:: Work instructions ::
For each line in the records that contains "rearrange", make a copy.

:: Task data ::
━━━━━━━━━━━━━━━━

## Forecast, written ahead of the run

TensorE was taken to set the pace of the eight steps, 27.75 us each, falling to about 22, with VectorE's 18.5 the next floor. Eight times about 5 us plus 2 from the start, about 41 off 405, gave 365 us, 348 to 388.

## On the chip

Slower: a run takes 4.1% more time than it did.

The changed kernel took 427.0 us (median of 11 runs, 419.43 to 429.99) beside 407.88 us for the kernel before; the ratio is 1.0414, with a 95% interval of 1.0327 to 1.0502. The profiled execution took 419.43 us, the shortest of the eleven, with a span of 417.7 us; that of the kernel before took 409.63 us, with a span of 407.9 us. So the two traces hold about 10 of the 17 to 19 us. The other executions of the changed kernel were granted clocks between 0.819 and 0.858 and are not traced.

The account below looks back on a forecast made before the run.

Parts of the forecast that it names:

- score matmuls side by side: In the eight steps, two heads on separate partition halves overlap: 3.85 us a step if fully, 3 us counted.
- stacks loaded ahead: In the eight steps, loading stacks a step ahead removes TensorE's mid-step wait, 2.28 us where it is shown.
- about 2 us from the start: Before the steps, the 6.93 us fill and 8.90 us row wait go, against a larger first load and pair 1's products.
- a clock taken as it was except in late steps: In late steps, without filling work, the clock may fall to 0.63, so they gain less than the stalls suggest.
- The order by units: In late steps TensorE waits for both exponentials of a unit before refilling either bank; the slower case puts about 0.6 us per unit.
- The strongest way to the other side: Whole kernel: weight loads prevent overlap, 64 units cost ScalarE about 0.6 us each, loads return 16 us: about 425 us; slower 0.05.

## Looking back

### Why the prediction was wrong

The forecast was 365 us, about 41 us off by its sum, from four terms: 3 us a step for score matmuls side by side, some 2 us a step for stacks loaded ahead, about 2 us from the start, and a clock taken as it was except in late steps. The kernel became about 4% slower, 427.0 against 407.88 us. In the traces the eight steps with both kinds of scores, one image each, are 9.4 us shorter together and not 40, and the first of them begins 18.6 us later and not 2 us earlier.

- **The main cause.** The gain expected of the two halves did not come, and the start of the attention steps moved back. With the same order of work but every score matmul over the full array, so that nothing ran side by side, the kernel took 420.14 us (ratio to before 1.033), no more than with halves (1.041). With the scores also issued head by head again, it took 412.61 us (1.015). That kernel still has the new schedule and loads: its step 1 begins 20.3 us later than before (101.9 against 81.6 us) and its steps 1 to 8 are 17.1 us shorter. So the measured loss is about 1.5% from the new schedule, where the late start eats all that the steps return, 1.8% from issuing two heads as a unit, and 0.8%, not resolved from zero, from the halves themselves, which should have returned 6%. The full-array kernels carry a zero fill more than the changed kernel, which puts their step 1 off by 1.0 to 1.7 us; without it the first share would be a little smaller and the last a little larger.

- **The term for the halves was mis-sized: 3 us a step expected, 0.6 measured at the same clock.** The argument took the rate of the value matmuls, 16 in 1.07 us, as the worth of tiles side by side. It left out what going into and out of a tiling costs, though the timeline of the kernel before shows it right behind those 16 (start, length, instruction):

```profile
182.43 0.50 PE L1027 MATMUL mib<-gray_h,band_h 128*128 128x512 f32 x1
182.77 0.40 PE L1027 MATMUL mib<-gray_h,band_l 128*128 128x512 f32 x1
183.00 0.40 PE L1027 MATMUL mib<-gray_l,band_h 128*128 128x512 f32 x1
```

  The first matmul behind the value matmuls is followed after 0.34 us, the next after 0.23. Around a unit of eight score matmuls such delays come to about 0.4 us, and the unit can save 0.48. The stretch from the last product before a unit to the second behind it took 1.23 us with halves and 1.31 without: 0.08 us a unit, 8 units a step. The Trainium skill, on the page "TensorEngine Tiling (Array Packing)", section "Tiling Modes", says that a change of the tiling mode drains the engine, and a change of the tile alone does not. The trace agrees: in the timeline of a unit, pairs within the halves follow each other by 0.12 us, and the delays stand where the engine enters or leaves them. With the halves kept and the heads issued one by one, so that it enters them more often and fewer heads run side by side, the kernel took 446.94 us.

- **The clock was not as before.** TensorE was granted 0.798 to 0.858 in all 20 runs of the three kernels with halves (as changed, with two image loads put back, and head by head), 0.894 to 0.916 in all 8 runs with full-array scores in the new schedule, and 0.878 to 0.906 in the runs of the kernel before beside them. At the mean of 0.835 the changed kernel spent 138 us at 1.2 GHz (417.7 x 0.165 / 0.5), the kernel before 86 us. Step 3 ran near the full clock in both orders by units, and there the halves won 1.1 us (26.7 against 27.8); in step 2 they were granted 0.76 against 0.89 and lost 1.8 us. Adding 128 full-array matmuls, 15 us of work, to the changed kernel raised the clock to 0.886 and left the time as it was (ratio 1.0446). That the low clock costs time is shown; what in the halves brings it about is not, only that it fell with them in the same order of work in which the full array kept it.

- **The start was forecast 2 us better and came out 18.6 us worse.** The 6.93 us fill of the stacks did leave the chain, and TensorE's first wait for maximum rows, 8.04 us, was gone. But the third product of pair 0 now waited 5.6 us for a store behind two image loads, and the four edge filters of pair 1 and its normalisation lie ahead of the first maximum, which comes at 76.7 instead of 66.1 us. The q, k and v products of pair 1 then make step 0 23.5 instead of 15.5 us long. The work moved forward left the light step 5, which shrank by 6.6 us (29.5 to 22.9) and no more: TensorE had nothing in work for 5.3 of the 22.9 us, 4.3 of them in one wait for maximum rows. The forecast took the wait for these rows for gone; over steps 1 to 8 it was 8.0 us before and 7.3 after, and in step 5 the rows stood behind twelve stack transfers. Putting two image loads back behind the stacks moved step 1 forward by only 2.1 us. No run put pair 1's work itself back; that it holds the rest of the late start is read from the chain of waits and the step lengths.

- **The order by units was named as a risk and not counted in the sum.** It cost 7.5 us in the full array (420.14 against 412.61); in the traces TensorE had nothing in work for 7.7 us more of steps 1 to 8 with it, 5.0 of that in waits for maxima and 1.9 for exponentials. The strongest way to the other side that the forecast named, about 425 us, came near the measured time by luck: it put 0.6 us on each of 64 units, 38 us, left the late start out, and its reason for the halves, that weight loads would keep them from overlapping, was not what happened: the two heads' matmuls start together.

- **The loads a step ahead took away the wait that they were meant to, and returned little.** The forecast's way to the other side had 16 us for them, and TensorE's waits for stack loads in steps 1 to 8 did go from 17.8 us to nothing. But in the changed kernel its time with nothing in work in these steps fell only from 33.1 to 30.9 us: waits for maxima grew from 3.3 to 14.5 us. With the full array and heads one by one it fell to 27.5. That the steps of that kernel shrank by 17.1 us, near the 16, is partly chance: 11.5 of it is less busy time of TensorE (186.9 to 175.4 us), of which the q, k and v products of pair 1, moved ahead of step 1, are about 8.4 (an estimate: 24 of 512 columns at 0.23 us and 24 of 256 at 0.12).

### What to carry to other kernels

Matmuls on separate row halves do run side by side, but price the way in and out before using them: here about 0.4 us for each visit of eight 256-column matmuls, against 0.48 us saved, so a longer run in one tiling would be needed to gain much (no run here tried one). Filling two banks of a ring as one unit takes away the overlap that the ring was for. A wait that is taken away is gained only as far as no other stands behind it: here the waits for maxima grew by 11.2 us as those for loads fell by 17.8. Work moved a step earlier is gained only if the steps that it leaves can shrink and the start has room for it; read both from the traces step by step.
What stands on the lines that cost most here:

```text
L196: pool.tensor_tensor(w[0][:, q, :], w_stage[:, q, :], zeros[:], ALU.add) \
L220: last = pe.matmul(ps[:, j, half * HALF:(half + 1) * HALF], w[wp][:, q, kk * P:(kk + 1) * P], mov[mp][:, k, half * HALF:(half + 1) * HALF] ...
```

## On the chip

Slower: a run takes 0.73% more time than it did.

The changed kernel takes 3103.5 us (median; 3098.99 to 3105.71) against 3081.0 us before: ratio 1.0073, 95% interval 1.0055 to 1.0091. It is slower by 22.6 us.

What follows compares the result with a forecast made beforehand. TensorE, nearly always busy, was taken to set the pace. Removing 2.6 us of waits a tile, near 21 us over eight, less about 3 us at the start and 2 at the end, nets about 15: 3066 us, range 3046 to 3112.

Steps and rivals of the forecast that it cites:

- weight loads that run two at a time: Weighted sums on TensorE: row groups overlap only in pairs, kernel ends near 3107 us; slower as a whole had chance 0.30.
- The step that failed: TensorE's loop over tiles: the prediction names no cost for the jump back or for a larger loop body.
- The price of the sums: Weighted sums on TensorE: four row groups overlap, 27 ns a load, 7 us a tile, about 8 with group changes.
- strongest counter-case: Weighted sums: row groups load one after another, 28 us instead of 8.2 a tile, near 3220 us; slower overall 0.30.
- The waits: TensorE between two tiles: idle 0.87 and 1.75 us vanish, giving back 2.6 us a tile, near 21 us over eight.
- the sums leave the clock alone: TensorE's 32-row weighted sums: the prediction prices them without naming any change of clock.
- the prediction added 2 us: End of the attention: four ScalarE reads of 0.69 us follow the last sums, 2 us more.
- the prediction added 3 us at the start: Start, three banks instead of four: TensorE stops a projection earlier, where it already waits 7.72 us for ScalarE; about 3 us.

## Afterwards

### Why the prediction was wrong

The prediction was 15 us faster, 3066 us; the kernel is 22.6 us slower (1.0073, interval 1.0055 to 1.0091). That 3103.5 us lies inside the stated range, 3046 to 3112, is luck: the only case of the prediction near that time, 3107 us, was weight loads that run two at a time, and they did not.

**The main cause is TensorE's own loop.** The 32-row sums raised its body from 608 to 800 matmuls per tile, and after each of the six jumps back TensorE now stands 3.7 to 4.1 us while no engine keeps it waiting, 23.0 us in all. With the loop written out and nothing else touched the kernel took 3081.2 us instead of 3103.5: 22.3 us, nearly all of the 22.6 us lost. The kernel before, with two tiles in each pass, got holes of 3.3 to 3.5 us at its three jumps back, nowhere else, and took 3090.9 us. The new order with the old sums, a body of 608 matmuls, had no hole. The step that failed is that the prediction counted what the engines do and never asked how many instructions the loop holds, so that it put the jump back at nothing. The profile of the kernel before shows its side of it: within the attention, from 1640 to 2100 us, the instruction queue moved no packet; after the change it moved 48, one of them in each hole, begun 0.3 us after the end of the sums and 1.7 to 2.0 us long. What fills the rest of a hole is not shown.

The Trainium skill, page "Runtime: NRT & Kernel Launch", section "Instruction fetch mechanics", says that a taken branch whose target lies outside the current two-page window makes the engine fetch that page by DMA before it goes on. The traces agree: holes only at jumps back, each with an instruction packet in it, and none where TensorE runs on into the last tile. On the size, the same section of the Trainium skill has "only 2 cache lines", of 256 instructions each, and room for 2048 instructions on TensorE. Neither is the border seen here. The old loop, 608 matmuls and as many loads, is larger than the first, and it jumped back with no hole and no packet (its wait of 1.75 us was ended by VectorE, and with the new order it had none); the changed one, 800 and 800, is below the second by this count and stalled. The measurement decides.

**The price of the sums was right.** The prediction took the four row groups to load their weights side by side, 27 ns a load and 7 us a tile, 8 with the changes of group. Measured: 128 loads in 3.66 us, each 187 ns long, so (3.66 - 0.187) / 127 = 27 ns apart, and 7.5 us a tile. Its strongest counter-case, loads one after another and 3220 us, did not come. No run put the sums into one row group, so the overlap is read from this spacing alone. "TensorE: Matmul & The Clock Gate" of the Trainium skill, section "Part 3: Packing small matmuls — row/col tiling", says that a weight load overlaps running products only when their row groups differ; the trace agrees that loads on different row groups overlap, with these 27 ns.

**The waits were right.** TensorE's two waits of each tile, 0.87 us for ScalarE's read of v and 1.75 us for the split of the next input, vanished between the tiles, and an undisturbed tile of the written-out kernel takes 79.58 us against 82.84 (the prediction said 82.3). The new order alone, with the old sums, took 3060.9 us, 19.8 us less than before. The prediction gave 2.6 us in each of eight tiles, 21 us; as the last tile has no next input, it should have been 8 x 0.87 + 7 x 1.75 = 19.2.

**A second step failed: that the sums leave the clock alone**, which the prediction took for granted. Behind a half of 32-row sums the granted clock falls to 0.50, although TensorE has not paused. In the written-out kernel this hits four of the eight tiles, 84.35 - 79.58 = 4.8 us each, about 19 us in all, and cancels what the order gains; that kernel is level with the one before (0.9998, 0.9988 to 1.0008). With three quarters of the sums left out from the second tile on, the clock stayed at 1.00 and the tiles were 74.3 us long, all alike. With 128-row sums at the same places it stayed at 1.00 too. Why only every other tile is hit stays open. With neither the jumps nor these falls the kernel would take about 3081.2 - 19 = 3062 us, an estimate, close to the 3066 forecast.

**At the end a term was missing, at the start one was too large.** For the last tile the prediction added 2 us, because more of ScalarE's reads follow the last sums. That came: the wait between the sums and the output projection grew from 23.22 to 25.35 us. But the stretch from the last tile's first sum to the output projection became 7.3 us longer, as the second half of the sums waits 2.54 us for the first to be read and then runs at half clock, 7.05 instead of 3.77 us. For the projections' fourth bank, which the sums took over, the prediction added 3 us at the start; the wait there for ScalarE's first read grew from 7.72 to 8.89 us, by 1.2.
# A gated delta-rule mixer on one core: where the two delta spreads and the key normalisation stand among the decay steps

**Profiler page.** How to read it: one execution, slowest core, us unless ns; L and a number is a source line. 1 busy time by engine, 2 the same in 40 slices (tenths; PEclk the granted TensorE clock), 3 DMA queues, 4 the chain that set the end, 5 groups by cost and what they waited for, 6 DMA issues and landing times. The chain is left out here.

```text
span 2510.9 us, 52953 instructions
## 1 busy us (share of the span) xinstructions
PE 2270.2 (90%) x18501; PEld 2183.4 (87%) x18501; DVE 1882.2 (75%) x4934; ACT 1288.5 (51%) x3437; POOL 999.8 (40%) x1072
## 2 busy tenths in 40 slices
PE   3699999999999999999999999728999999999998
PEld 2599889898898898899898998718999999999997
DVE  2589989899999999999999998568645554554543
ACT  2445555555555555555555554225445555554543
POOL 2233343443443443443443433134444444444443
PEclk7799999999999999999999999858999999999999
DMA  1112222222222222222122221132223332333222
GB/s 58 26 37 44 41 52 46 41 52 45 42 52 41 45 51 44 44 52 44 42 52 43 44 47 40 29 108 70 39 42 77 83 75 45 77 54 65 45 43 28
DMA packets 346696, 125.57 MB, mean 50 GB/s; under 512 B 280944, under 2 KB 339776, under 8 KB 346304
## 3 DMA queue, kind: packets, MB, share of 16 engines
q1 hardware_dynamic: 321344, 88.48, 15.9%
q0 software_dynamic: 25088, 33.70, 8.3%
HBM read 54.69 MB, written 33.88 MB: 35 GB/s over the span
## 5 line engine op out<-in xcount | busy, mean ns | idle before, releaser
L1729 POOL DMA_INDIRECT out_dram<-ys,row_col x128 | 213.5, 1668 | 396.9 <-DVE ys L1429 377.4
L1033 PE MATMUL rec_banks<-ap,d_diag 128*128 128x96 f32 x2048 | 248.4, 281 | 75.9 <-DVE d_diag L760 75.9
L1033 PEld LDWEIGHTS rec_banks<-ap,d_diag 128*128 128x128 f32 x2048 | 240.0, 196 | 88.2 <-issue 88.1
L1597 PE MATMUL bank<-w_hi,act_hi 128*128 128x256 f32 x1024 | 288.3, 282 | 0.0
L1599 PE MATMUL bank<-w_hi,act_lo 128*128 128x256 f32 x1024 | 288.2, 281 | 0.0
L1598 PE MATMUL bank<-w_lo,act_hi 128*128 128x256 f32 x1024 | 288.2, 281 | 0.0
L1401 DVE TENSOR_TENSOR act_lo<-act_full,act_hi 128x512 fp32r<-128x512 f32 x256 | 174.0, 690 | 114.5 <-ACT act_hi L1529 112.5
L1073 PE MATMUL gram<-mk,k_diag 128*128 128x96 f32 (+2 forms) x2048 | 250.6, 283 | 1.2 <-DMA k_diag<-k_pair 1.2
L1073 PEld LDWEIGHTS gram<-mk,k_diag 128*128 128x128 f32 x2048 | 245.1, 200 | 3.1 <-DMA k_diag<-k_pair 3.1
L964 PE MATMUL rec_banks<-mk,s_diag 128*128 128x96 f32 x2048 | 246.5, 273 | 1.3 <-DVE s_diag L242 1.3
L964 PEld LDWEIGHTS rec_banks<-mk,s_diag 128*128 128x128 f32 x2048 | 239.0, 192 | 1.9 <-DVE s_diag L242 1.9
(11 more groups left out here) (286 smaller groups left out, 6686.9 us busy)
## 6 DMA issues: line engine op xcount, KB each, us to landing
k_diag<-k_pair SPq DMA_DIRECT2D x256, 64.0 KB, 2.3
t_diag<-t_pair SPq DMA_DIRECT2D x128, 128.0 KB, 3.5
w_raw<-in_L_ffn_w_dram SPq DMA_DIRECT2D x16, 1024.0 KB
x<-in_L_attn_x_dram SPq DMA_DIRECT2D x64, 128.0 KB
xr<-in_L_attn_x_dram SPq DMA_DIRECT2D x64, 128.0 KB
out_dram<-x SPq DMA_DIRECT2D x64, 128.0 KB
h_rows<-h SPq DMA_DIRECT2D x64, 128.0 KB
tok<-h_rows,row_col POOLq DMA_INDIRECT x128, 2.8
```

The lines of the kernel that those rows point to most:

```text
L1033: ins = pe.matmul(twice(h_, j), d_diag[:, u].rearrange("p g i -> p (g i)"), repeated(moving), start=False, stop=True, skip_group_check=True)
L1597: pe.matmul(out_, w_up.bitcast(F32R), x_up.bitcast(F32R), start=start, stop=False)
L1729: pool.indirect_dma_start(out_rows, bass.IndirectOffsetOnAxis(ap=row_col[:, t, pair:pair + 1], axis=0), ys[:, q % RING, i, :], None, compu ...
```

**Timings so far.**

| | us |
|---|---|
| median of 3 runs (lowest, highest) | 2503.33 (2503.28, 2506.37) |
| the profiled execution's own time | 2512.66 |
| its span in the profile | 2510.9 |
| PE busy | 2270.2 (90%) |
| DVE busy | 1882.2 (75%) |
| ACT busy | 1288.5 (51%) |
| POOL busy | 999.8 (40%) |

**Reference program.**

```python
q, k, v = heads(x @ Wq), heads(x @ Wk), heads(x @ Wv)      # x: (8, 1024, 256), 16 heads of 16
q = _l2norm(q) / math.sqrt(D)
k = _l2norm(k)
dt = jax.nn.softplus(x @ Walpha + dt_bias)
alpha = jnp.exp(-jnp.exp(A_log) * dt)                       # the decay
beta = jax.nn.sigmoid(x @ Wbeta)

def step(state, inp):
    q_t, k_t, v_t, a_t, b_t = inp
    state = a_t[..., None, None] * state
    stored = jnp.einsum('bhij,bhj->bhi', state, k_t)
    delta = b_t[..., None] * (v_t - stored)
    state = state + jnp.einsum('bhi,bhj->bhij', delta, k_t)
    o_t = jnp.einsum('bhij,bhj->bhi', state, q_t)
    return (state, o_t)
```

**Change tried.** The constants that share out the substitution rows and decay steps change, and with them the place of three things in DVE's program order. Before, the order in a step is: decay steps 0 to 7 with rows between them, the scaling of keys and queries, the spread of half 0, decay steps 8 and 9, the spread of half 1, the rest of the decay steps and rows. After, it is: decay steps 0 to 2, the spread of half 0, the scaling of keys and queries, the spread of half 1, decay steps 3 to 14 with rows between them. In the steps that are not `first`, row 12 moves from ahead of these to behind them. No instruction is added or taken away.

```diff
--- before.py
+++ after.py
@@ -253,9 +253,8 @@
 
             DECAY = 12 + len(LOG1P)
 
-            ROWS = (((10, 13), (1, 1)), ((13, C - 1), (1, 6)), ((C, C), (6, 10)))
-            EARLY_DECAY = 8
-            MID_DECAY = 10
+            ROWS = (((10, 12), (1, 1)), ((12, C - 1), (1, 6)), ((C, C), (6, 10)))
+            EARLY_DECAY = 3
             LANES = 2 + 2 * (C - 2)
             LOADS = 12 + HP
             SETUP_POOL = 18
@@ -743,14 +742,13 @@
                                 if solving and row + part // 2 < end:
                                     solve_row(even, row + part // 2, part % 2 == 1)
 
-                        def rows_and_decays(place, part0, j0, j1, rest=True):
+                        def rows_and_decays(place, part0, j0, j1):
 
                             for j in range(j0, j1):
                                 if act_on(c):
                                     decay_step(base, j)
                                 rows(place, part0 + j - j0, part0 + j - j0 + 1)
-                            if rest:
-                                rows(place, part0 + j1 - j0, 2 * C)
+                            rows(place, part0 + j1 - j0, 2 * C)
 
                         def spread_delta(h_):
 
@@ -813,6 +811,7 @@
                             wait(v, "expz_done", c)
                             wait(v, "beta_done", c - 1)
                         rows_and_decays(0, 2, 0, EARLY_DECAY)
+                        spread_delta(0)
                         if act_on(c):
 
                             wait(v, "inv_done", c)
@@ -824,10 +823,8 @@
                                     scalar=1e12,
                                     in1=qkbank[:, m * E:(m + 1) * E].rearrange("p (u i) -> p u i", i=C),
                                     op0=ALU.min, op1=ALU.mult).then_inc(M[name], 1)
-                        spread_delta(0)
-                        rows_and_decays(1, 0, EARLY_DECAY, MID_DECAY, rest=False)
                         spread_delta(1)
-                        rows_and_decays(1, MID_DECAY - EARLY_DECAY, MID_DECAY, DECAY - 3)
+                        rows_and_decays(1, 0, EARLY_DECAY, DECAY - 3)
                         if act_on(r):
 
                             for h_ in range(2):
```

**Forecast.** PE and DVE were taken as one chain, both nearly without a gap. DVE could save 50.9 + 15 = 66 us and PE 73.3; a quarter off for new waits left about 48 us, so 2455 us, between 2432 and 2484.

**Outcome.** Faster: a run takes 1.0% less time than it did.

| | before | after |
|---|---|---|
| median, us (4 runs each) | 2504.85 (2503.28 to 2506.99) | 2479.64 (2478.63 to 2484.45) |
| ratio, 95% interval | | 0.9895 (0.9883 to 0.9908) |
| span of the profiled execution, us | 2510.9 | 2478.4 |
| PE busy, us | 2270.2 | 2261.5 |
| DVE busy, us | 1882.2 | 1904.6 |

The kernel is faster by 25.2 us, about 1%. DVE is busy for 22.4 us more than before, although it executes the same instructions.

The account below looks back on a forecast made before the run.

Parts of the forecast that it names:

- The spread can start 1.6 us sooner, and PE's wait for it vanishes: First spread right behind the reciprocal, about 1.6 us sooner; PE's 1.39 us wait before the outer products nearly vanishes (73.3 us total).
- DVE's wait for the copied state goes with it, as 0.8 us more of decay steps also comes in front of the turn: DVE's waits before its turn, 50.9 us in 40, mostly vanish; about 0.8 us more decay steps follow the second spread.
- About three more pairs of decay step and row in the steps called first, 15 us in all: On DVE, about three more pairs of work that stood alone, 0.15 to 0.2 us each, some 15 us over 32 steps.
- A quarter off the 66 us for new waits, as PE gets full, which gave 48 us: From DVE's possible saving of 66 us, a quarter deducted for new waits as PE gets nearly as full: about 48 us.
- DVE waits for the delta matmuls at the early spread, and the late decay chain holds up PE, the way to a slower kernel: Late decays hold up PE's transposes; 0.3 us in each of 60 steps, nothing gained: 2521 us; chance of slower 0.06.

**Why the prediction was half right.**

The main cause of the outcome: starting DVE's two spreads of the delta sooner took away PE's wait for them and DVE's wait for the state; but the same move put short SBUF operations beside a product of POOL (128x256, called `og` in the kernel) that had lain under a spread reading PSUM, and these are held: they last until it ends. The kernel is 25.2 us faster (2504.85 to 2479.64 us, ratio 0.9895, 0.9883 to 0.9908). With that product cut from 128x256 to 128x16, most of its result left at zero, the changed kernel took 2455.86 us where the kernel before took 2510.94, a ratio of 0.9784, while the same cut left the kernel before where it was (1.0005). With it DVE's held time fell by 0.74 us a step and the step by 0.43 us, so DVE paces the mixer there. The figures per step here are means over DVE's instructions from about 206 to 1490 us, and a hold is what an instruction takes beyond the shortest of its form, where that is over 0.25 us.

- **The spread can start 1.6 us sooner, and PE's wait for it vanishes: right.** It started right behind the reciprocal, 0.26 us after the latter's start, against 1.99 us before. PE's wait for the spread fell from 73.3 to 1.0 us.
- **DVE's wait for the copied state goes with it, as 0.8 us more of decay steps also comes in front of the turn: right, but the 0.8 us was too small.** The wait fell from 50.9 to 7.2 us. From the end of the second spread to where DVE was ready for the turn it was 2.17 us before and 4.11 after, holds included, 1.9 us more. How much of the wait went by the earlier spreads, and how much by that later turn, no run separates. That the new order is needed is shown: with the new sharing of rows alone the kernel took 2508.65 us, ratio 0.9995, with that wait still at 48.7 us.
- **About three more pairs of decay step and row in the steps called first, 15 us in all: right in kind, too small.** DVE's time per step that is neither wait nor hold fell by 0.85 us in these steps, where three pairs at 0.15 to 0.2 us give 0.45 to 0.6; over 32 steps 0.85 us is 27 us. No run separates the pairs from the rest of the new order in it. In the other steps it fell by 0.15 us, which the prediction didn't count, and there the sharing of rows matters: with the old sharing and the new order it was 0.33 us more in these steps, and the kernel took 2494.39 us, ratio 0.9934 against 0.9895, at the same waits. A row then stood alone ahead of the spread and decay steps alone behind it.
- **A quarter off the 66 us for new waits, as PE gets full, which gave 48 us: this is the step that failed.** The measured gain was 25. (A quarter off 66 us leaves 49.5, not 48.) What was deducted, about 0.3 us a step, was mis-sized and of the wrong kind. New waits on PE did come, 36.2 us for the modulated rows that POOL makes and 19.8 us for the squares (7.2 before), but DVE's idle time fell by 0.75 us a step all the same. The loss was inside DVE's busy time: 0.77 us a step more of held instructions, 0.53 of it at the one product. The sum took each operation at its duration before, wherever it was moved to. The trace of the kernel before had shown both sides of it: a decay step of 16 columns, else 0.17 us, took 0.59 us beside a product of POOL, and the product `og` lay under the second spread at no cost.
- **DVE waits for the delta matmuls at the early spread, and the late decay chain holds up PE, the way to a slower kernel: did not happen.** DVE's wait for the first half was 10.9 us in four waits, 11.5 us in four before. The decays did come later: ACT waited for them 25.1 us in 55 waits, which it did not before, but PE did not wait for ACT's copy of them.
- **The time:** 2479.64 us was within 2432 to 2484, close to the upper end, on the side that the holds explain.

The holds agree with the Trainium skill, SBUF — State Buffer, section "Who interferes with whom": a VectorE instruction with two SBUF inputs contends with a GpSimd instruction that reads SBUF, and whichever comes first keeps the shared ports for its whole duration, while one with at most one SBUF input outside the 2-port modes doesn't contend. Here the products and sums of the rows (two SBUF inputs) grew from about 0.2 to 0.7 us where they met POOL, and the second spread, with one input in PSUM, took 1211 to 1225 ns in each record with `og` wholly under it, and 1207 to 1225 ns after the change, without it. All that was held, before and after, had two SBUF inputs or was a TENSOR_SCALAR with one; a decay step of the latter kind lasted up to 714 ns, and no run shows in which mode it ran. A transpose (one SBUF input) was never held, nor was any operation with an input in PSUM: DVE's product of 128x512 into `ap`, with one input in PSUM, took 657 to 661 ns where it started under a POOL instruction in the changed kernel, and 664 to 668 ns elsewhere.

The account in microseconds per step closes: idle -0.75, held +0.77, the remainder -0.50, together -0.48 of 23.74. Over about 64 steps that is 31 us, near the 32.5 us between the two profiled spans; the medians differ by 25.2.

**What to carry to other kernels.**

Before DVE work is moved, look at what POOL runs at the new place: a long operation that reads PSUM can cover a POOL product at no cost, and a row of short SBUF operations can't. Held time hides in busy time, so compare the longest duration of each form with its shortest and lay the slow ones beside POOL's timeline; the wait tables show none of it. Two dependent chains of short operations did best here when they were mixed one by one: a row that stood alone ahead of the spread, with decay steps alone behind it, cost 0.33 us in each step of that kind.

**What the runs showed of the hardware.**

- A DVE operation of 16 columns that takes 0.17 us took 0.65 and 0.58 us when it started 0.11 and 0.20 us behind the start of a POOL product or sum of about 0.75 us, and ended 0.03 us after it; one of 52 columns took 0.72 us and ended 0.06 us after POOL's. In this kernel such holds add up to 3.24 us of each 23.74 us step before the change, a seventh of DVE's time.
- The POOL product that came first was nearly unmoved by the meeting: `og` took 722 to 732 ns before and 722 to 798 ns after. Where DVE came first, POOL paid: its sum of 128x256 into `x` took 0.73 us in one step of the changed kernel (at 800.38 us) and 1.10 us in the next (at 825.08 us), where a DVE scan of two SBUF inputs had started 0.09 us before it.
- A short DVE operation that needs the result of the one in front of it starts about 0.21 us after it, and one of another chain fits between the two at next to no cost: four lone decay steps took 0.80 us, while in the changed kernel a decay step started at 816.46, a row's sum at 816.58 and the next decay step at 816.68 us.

━━━━━━━━━━━━━━━━

:: Result for this task ::
L1033: ins = pe.matmul(twice(h_, j), d_diag[:, u].rearrange("p g i -> p (g i)"), repeated(moving), start=False, stop=True, skip_group_check=True)
                                     in1=qkbank[:, m * E:(m + 1) * E].rearrange("p (u i) -> p u i", i=C),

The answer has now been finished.